At the height of the Troubles, Gerry Storey ran the Holy Family gym from the IRA’s heartland territory of New Lodge in Belfast. Despite coming from a family steeped in the Republican movement, he insisted that it would be open to all. He ensured that his boxers were given a free pass by paramilitary forces on both Republican and Loyalist sides, so they could find a way out of the province’s desperate situation. In the immediate aftermath of the 1981 Hunger Strikes, Storey would also visit the Maze prison twice a week to train the inmates from each community, separately.

In itself, this would be a heroic story, but Storey went further than that: he became the trainer for world champion Barry McGuigan and Olympian Hugh Russell, who became one of the most famous photographers to document the Troubles. Even with all his success and the support of both sides, Storey still found himself subjected to three bomb attacks from those who were implacably hostile to any form of reconciliation. He also worked with the Protestant boxer Davy Larmour, who fought two bloody battles in the ring against Russell, his Catholic friend.

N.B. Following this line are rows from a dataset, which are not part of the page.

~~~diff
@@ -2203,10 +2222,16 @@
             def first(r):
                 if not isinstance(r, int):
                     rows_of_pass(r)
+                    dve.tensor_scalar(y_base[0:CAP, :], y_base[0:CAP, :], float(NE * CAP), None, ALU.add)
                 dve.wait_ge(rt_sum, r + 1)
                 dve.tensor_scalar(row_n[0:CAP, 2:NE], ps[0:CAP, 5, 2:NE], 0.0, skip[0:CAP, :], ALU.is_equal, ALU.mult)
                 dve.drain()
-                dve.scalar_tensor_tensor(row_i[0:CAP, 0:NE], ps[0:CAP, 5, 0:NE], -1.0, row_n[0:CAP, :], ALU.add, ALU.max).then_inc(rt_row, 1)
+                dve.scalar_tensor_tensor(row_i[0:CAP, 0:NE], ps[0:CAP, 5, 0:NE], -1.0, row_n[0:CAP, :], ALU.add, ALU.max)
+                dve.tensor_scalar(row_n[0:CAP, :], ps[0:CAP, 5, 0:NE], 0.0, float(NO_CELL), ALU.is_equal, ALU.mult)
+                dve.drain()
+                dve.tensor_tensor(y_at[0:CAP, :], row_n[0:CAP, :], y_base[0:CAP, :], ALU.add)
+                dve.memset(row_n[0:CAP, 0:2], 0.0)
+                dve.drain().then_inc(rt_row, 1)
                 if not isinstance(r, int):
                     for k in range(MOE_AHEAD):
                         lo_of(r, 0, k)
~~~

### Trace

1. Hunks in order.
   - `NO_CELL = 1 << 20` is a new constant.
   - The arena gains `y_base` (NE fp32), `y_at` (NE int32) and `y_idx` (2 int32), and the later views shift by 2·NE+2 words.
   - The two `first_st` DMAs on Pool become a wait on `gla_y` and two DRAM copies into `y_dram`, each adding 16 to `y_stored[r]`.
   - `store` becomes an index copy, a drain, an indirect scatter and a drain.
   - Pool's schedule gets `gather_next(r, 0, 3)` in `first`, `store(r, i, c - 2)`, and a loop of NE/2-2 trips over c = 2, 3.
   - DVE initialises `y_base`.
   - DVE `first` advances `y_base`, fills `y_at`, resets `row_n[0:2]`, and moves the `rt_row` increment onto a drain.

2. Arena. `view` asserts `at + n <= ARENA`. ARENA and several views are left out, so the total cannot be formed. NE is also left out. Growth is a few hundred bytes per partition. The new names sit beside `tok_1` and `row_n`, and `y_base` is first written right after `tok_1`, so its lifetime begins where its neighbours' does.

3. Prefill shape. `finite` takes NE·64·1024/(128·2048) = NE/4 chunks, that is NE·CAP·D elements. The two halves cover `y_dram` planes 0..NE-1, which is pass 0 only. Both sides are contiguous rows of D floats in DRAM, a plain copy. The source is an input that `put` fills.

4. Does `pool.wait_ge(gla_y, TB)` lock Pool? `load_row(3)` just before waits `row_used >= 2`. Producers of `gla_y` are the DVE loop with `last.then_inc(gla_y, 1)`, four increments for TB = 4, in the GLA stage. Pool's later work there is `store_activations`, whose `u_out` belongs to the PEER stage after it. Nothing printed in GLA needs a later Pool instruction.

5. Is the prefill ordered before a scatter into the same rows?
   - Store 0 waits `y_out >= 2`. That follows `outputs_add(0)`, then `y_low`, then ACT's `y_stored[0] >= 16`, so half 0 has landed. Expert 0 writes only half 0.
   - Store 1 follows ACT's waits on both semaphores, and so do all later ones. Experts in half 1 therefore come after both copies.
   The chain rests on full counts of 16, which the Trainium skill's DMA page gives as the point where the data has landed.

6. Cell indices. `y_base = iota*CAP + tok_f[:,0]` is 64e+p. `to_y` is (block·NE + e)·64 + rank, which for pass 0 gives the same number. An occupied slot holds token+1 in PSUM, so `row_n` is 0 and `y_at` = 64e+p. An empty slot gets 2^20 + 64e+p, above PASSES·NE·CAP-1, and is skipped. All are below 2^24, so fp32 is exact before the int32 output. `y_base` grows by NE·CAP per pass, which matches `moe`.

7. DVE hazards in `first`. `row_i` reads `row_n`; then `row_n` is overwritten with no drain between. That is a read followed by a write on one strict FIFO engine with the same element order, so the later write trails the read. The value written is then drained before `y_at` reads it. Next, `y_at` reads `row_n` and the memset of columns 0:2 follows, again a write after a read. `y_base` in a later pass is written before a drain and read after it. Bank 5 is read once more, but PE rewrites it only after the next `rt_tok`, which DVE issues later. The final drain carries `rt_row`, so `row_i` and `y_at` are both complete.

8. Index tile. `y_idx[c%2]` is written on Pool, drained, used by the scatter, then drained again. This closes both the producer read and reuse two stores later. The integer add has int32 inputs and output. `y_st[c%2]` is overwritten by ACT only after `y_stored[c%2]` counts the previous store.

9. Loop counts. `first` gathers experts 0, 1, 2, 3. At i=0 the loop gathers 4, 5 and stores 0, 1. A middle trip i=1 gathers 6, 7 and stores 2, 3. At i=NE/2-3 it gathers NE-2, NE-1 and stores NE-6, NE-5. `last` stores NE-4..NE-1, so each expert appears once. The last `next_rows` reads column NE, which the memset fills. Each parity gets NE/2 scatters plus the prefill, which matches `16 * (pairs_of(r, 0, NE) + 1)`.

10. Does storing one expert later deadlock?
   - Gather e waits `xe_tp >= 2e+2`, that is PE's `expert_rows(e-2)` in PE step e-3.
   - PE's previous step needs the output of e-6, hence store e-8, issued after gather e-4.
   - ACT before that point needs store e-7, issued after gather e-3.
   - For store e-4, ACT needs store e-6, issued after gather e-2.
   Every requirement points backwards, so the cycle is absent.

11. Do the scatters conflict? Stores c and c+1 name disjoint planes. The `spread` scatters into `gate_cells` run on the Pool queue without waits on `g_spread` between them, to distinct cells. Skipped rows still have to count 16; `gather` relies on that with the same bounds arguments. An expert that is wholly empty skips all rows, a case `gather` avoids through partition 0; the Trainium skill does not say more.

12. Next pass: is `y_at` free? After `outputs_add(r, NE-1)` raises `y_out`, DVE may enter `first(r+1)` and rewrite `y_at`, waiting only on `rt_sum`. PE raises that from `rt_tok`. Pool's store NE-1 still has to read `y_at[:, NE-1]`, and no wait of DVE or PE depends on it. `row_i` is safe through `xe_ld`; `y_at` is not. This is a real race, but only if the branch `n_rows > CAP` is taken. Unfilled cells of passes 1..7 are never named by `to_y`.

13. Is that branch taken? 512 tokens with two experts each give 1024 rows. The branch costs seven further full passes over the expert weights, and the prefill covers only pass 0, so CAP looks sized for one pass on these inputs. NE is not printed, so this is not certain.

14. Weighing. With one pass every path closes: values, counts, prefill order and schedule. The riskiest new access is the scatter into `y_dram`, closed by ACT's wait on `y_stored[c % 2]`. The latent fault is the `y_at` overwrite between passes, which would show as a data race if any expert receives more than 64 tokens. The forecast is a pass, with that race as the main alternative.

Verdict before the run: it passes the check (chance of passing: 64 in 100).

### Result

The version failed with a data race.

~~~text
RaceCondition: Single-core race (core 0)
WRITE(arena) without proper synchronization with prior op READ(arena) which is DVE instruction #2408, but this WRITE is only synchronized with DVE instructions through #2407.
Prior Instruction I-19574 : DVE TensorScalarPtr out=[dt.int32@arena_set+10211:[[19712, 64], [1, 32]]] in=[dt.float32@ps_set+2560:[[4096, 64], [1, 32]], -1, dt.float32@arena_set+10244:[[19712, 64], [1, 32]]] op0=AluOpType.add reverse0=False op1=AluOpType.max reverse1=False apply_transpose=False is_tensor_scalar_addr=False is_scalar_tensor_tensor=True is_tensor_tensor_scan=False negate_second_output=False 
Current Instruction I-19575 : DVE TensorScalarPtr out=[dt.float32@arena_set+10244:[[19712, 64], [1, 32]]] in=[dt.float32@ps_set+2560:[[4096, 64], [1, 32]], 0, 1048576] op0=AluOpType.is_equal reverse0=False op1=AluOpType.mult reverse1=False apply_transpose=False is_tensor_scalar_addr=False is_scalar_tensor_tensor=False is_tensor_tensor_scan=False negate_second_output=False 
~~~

It might seem contradictory that such a violent sport has the capacity to heal division, particularly in a society so fundamentally divided. McRae’s wonderfully written book shows that it can do exactly that.
So that’s our list. There are several books that it pains us to leave out here. George Kimball’s Four Kings and Richard Hoffer’s Bouts of Mania are two that come immediately to mind. But the very nature of lists like these will cause controversy and debate. If you agree or disagree with our list, or think we’ve missed out on any great titles, do please let us know in the comments.